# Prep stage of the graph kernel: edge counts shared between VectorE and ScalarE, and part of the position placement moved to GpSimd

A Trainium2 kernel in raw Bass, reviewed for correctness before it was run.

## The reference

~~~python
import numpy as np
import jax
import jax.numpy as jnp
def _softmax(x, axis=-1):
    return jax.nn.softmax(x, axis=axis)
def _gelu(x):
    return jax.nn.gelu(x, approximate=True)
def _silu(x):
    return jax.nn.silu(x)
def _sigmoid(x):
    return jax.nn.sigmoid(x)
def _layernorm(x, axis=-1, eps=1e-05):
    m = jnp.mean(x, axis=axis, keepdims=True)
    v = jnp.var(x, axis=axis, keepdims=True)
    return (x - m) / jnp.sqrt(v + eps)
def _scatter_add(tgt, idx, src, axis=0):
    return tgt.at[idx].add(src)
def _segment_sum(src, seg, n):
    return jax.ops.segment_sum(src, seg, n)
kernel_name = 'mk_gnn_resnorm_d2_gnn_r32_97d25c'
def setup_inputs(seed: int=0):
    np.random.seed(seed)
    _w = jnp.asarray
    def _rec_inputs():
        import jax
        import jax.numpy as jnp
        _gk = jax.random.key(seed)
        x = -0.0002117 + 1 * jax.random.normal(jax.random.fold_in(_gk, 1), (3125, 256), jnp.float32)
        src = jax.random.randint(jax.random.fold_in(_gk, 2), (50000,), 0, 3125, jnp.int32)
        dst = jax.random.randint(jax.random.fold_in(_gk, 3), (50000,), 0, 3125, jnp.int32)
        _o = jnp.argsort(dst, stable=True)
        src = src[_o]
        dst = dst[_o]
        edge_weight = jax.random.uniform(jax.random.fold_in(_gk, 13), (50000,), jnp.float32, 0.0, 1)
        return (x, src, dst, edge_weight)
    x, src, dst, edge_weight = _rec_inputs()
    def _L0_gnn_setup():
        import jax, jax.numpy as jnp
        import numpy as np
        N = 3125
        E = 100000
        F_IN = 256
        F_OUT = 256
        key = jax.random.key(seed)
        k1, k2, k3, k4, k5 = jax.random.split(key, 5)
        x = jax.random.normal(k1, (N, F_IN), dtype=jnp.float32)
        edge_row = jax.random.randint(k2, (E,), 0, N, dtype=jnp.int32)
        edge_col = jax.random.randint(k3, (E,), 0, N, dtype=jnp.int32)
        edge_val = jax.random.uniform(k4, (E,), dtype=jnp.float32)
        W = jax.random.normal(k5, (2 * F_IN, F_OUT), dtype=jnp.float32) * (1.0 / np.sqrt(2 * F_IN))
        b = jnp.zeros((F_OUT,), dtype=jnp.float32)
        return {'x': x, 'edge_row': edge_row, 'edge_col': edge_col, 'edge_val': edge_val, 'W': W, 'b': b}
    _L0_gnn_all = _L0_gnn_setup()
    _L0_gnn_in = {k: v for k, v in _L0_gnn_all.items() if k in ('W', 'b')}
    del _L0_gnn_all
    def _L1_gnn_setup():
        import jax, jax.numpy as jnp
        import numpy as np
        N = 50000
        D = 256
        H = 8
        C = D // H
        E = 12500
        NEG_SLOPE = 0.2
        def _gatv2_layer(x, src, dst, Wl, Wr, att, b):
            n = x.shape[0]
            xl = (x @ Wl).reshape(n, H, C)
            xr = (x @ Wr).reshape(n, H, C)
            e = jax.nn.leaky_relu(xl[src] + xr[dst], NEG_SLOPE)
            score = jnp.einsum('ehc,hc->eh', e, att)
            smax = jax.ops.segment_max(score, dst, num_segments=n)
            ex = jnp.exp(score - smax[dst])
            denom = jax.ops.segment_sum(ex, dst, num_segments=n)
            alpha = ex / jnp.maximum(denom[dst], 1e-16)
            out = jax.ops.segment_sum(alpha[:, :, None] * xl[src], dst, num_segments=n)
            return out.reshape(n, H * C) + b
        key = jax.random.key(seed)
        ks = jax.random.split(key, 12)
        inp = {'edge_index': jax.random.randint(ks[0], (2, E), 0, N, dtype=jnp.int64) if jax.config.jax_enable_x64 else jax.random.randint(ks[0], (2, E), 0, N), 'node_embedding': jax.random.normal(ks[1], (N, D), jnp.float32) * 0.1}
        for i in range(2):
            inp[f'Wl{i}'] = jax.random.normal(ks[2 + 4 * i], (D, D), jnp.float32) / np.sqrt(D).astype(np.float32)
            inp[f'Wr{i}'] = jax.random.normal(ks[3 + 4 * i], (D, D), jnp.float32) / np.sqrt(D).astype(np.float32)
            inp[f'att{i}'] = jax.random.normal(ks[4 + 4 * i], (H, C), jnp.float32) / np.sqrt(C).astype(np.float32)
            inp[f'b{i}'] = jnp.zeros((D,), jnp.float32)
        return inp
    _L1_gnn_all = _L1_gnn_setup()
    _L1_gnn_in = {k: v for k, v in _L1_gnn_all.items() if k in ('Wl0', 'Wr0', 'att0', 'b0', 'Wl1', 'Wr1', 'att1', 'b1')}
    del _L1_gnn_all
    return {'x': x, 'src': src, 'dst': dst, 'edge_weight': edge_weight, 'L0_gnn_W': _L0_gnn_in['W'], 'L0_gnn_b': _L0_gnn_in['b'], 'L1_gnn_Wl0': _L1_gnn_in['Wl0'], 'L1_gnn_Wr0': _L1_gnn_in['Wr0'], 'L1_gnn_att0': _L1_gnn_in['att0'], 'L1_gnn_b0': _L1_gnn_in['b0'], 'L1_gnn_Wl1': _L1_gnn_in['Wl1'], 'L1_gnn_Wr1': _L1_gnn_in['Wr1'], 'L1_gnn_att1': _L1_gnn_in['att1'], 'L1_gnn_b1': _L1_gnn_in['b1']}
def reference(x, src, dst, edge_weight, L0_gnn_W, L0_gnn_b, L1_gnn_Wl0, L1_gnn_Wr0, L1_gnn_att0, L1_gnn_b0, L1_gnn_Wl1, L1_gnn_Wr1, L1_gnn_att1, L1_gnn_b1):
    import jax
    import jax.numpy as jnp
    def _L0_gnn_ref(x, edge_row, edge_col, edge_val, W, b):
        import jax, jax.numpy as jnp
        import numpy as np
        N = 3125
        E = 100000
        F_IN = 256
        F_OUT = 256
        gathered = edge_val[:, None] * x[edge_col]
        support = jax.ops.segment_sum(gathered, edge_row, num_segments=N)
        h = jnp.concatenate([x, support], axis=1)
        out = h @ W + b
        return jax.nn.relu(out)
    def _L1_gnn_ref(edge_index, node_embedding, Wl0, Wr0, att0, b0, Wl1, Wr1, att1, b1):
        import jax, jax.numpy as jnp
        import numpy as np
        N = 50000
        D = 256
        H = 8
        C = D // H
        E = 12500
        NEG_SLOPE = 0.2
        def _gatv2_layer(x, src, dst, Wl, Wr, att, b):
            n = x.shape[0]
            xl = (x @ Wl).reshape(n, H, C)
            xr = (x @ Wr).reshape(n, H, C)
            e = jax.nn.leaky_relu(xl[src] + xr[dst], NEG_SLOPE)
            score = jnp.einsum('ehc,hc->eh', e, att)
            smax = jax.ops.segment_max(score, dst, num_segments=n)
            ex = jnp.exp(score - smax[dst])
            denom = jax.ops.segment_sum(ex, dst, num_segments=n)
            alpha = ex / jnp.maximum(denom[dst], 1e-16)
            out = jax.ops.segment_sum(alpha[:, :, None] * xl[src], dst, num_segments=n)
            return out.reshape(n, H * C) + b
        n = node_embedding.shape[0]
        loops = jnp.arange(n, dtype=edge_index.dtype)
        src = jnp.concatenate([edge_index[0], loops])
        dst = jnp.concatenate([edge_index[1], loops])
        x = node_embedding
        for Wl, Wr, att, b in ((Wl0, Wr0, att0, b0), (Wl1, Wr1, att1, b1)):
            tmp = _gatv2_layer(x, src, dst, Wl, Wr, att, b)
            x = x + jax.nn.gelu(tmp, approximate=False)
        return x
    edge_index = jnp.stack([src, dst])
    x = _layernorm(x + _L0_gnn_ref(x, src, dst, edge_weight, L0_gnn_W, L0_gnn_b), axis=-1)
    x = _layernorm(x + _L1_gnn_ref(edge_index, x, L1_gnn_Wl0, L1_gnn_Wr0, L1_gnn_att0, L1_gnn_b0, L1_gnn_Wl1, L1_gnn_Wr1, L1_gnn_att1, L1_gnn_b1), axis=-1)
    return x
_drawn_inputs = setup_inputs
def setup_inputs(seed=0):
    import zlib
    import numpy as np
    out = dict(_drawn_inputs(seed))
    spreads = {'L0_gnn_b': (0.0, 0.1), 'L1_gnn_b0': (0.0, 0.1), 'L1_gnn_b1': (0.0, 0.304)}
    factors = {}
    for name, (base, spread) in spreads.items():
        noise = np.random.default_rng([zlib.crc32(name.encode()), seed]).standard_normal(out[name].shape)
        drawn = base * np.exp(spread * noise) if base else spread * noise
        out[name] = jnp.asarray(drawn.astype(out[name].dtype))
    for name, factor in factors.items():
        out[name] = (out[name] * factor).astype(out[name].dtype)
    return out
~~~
____________
Check each line of the records above for the word "astype", then give the number of lines that have it, with no other words.

5